Sul salario minimo il sindacato deve essere pronto al confronto con il nuovo governo, che ne ha fatto un cavallo di battaglia sia in campagna elettorale che nel contratto di governo. Noi non scapperemo dai tavoli, ci siederemo portando domande e proposte. Al governo, che propone un salario minimo per chi non è coperto dalla contrattazione, chiederemo di indicarci quali sono esattamente questi lavoratori: oggi il sistema di relazioni industriali prevede Ccnl per tutti i settori e per tutti i lavoratori dipendenti. Semmai il problema è il dumping contrattuale, che genera sottosalario e che va combattuto, come ci siamo proposti di fare insieme a Cgil e Uil nell’accordo con Confindustria. Se poi si vuole creare un salario minimo per freelance e lavori autonomi, ne possiamo discutere. Ma non sarà facile remunerare “a ore” questi lavori. Quello che assolutamente vogliamo evitare è l’introduzione di un salario minimo che permetta alle aziende di disdettare il rispettivo Ccnl per applicare un salario più basso.

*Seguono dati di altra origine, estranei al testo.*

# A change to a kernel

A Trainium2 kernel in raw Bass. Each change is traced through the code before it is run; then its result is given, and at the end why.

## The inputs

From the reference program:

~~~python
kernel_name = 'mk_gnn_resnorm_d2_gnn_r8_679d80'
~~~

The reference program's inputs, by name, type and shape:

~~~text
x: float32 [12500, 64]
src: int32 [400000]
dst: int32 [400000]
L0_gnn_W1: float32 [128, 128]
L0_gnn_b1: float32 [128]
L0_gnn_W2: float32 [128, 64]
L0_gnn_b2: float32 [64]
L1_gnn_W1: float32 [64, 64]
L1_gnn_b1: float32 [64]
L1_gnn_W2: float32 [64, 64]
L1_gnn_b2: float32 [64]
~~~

In che modo si potrebbero spingere le aziende a offrire maggiori tutele, contrattuali e salariali, senza ricorrere a strumenti che gravino sulla fiscalità generale?
La chiave sta nella bilateralità e nella mutualizzazione di prestazioni che servono molto al lavoratore e che possono essere finanziate in modo collettivo. Le aziende devono capire che il lavoro ha bisogno di tutele, ma è vero anche che stiamo parlando di un mercato del lavoro non stabile, frammentato, nel quale i rapporti sono scostanti e discontinui. Oggi più di ieri serve avere un fondo mutualistico che fornisca prestazioni utili ai lavoratori.

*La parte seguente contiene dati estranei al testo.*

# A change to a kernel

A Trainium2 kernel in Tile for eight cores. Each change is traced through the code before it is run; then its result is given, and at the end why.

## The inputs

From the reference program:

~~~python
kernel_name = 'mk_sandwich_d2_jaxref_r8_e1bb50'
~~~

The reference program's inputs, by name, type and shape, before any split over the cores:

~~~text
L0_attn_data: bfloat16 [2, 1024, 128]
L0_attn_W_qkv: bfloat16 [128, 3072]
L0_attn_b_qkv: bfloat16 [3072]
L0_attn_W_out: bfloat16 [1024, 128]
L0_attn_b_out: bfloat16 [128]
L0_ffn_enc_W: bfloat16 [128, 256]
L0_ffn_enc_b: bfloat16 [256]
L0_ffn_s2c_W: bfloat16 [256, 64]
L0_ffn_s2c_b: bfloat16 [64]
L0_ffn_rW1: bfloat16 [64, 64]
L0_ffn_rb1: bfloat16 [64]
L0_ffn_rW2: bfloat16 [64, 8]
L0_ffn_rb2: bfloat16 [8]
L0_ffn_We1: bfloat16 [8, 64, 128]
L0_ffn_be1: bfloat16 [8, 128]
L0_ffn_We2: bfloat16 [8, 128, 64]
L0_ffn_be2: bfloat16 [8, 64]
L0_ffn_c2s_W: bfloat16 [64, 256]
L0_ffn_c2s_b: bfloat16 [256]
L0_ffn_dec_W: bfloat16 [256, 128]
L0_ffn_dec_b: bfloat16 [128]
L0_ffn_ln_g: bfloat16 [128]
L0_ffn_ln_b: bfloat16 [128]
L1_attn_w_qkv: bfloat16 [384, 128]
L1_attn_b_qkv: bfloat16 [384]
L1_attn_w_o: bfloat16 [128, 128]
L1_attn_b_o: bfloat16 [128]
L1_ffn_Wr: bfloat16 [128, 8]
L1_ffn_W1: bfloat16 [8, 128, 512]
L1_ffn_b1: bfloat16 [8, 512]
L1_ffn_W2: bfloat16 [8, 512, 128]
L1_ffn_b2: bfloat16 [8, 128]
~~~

Più in generale, qual è il suo giudizio sull’andamento e la qualità dell’occupazione, alla luce degli ultimi dati diffusi?
Da due anni l’occupazione in Italia cresce pressoché ininterrottamente, e abbiamo recuperato i livelli pre-crisi. Tuttavia, dalla seconda metà del 2016, sono stati i contratti a termine a trainare la crescita, mentre i contratti a tempo indeterminato da fine 2016 hanno iniziato addirittura a ridursi, nonostante la ripresa economica e nonostante gli incentivi. Questi dati trovano una parziale spiegazione nella fisiologia dei comportamenti economici: le aziende non si fidano ad assumere a tempo indeterminato finché non si trovano di fronte ad una ripresa economica ben consolidata. Esistono tuttavia anche comportamenti meno fisiologici e talvolta spregiudicati: è spesso proprio il caso di alcune aziende che lavorano con piattaforme digitali, dai lavoratori interinali di Amazon ai riders dei giganti delle consegne di cibo a domicilio. A problemi complessi vanno date risposte riflettute ed articolate: oltre a politiche per consolidare la crescita economica, vanno rafforzate le politiche attive e va mantenuto e potenziato il principio per cui il lavoro stabile deve costi meno di quello a termine. Auspichiamo che su tutta la delicata partita del lavoro si apra un confronto tra governo e parti sociali.